**Work item**
Of the lines in the data below, write out exactly those from the one holding "-874,11 +887,7 @@" through the one holding "g in range(4)]", both included.

**Dataset content**
* * * *

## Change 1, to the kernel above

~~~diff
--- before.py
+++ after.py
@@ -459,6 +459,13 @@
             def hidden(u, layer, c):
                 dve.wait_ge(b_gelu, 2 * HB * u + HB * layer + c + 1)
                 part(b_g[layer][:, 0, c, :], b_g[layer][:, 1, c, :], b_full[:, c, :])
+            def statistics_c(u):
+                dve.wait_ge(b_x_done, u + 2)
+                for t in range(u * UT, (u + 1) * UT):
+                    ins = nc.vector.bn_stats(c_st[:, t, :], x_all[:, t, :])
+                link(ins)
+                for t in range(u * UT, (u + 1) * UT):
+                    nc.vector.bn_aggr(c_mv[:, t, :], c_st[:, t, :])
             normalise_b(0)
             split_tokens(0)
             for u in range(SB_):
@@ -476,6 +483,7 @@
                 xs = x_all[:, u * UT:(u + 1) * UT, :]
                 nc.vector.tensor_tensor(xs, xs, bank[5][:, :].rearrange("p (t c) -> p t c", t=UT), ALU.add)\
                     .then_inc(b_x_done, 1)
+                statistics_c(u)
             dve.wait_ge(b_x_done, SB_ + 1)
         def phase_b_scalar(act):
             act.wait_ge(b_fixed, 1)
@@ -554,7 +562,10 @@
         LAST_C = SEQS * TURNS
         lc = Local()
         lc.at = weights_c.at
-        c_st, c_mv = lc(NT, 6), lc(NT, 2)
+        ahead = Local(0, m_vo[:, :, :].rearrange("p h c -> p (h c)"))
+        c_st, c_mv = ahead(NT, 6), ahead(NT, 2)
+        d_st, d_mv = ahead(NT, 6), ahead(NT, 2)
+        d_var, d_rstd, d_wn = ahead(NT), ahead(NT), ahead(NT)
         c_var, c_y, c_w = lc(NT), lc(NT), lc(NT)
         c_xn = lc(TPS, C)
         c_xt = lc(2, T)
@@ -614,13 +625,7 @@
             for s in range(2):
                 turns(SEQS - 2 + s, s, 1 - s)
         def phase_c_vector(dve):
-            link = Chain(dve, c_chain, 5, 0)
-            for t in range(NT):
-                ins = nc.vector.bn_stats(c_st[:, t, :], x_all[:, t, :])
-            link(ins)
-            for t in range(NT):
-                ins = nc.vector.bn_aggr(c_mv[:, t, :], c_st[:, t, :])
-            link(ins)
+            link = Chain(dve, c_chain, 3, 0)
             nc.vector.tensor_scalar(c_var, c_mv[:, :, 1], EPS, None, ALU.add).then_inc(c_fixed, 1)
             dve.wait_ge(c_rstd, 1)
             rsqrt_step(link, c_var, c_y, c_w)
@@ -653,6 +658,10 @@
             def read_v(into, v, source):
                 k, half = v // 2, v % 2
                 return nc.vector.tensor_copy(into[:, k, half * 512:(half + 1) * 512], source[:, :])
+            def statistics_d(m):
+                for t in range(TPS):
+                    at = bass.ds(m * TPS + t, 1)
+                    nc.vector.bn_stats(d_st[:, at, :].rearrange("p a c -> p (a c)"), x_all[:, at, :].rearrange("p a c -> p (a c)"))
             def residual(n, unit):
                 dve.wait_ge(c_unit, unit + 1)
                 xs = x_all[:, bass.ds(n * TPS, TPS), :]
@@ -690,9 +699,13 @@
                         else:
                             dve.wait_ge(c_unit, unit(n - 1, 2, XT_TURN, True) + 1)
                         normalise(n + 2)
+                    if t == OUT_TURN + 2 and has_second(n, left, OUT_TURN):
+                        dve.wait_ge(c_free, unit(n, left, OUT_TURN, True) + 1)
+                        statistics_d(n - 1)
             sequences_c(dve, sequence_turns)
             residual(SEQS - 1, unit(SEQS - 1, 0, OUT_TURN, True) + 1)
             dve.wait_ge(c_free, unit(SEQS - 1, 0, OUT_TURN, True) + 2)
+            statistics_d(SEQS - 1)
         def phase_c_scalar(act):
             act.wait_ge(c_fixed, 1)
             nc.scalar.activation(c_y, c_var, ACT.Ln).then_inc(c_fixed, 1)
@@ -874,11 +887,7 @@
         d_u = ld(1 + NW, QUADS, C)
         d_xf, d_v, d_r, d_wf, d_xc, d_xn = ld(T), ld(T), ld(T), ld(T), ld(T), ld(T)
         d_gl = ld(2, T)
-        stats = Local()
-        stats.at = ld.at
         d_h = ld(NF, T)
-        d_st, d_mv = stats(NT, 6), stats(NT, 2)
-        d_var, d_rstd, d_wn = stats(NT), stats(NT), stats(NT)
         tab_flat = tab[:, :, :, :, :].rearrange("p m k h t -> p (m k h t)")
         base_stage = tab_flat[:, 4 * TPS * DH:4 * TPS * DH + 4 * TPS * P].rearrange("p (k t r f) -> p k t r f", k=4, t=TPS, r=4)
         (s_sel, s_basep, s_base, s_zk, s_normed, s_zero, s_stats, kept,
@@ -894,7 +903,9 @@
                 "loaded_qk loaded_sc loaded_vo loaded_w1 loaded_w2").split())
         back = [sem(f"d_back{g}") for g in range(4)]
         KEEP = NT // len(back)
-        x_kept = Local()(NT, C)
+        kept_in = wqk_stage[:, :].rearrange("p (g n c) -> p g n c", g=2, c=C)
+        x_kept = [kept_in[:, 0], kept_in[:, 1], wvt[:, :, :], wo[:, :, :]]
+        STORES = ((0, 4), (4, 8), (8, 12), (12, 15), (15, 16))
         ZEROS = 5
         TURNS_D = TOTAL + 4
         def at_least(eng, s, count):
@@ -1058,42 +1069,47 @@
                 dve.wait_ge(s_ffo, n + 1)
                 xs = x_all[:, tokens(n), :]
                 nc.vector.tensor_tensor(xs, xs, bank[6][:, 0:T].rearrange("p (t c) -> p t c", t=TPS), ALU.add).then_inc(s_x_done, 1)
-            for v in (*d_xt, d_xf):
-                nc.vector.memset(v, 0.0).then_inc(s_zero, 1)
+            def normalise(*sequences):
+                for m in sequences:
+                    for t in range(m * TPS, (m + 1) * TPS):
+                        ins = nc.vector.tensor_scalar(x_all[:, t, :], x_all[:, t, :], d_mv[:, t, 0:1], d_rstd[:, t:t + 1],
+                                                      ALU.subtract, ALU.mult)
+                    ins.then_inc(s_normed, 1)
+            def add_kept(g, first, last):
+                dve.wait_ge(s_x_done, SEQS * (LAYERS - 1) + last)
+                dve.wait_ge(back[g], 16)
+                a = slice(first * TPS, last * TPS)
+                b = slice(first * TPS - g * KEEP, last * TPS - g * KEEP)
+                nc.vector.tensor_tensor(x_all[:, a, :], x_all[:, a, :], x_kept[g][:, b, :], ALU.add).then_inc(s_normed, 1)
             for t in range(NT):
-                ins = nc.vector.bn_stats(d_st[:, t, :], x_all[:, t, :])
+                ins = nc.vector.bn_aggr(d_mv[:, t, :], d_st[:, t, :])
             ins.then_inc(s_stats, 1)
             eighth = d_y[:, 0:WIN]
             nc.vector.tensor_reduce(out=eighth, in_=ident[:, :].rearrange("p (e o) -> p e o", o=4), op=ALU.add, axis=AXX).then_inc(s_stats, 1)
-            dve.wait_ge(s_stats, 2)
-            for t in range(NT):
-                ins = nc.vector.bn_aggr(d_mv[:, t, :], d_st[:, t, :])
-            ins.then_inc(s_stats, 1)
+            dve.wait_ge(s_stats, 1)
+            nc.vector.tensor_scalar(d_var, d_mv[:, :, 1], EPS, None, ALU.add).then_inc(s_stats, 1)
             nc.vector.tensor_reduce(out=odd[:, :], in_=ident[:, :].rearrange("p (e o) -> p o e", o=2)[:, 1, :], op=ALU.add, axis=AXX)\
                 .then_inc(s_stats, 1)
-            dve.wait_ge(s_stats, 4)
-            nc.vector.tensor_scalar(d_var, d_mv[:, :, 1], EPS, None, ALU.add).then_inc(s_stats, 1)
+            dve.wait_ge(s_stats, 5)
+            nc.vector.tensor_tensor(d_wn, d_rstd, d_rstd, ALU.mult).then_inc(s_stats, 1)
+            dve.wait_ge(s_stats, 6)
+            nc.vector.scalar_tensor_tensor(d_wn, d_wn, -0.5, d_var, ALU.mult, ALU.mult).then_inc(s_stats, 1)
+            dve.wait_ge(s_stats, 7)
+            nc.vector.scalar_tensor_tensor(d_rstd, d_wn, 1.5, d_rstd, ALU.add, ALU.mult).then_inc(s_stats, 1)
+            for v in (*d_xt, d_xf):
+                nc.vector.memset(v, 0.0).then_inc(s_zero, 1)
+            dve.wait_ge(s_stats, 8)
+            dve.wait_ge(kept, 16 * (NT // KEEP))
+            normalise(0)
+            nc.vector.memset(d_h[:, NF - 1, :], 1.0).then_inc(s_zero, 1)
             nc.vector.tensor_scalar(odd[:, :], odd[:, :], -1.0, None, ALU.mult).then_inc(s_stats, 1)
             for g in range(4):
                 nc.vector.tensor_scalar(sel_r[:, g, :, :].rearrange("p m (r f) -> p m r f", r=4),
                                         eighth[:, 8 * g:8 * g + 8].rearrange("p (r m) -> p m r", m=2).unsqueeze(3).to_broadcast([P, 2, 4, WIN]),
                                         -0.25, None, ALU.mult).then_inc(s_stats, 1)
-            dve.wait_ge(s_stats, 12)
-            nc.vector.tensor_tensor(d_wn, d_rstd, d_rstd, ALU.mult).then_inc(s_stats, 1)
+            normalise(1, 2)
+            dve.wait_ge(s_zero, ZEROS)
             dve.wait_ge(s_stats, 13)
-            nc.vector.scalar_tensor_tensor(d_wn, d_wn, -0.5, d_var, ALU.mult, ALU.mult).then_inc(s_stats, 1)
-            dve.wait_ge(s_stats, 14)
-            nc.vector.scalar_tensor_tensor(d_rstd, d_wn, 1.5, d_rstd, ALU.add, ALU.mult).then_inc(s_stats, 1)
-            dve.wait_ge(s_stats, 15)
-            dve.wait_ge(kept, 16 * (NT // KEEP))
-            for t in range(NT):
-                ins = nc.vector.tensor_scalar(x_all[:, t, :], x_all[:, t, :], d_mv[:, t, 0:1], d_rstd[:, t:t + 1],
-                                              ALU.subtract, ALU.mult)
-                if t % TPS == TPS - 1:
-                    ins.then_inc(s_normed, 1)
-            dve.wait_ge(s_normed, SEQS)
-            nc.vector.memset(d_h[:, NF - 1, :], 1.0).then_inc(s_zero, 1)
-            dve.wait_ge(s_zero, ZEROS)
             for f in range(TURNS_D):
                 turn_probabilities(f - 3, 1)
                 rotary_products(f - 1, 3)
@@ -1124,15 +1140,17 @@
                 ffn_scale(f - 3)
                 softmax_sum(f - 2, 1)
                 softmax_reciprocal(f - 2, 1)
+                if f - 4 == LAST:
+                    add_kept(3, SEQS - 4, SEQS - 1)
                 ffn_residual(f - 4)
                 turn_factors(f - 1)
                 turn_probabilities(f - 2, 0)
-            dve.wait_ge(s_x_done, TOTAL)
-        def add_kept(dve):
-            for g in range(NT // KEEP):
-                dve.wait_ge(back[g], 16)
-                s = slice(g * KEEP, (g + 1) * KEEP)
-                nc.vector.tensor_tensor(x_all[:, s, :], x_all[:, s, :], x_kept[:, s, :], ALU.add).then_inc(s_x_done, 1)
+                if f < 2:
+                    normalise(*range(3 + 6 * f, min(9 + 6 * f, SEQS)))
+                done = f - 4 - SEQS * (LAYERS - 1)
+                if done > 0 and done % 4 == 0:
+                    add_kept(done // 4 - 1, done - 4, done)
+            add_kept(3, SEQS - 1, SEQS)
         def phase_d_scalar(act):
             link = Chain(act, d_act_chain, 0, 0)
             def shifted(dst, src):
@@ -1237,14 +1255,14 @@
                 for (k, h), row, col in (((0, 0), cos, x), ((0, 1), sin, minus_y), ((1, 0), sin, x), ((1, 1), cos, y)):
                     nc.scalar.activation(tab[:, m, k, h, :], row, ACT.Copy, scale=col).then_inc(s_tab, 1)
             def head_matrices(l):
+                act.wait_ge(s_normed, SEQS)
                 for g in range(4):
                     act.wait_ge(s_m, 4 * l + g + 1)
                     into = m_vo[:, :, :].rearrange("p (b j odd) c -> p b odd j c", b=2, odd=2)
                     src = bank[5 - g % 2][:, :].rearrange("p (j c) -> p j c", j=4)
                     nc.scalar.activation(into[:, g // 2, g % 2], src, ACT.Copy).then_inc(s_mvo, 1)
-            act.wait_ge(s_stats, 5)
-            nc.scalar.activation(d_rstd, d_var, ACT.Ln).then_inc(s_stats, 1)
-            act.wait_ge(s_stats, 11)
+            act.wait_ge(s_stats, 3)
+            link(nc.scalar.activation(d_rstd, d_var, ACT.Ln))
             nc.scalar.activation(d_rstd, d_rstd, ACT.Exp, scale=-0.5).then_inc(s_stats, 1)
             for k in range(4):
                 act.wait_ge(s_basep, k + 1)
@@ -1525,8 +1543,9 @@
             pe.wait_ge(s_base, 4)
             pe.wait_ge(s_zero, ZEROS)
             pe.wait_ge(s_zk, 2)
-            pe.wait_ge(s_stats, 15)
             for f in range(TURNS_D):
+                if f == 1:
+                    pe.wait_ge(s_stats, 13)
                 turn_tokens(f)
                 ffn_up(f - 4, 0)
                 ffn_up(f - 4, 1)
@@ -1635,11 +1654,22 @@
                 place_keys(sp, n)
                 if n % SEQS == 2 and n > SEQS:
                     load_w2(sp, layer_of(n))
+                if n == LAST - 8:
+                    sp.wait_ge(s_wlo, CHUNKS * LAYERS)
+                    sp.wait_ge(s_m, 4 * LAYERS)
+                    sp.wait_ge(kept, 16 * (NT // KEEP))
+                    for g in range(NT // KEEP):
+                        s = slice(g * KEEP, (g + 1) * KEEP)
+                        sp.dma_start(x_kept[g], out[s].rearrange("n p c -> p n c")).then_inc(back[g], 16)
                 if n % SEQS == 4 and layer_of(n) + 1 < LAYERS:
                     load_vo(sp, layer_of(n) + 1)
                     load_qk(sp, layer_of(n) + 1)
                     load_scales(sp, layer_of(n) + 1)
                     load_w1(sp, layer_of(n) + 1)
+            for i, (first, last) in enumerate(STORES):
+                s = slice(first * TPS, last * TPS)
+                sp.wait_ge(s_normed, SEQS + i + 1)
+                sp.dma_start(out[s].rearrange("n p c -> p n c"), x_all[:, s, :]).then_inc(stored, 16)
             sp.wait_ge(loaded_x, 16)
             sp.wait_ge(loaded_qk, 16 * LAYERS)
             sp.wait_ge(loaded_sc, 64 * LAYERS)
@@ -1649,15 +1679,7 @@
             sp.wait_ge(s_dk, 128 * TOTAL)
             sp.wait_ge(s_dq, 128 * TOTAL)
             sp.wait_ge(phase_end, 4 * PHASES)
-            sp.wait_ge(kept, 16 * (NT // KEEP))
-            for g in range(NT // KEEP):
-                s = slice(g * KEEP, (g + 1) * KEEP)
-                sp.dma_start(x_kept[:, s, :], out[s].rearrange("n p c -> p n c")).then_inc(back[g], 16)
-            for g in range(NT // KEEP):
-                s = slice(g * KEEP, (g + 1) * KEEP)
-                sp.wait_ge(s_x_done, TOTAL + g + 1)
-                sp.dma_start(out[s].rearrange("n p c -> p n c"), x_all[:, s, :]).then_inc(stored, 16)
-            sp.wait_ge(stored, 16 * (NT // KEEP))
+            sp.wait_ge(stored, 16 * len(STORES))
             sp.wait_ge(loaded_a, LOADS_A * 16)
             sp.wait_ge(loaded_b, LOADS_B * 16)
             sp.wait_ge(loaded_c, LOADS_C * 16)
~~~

* * * *

**Response area**
@@ -874,11 +887,7 @@
         d_u = ld(1 + NW, QUADS, C)
         d_xf, d_v, d_r, d_wf, d_xc, d_xn = ld(T), ld(T), ld(T), ld(T), ld(T), ld(T)
         d_gl = ld(2, T)
-        stats = Local()
-        stats.at = ld.at
         d_h = ld(NF, T)
-        d_st, d_mv = stats(NT, 6), stats(NT, 2)
-        d_var, d_rstd, d_wn = stats(NT), stats(NT), stats(NT)
         tab_flat = tab[:, :, :, :, :].rearrange("p m k h t -> p (m k h t)")
         base_stage = tab_flat[:, 4 * TPS * DH:4 * TPS * DH + 4 * TPS * P].rearrange("p (k t r f) -> p k t r f", k=4, t=TPS, r=4)
         (s_sel, s_basep, s_base, s_zk, s_normed, s_zero, s_stats, kept,
@@ -894,7 +903,9 @@
                 "loaded_qk loaded_sc loaded_vo loaded_w1 loaded_w2").split())
         back = [sem(f"d_back{g}") for g in range(4)]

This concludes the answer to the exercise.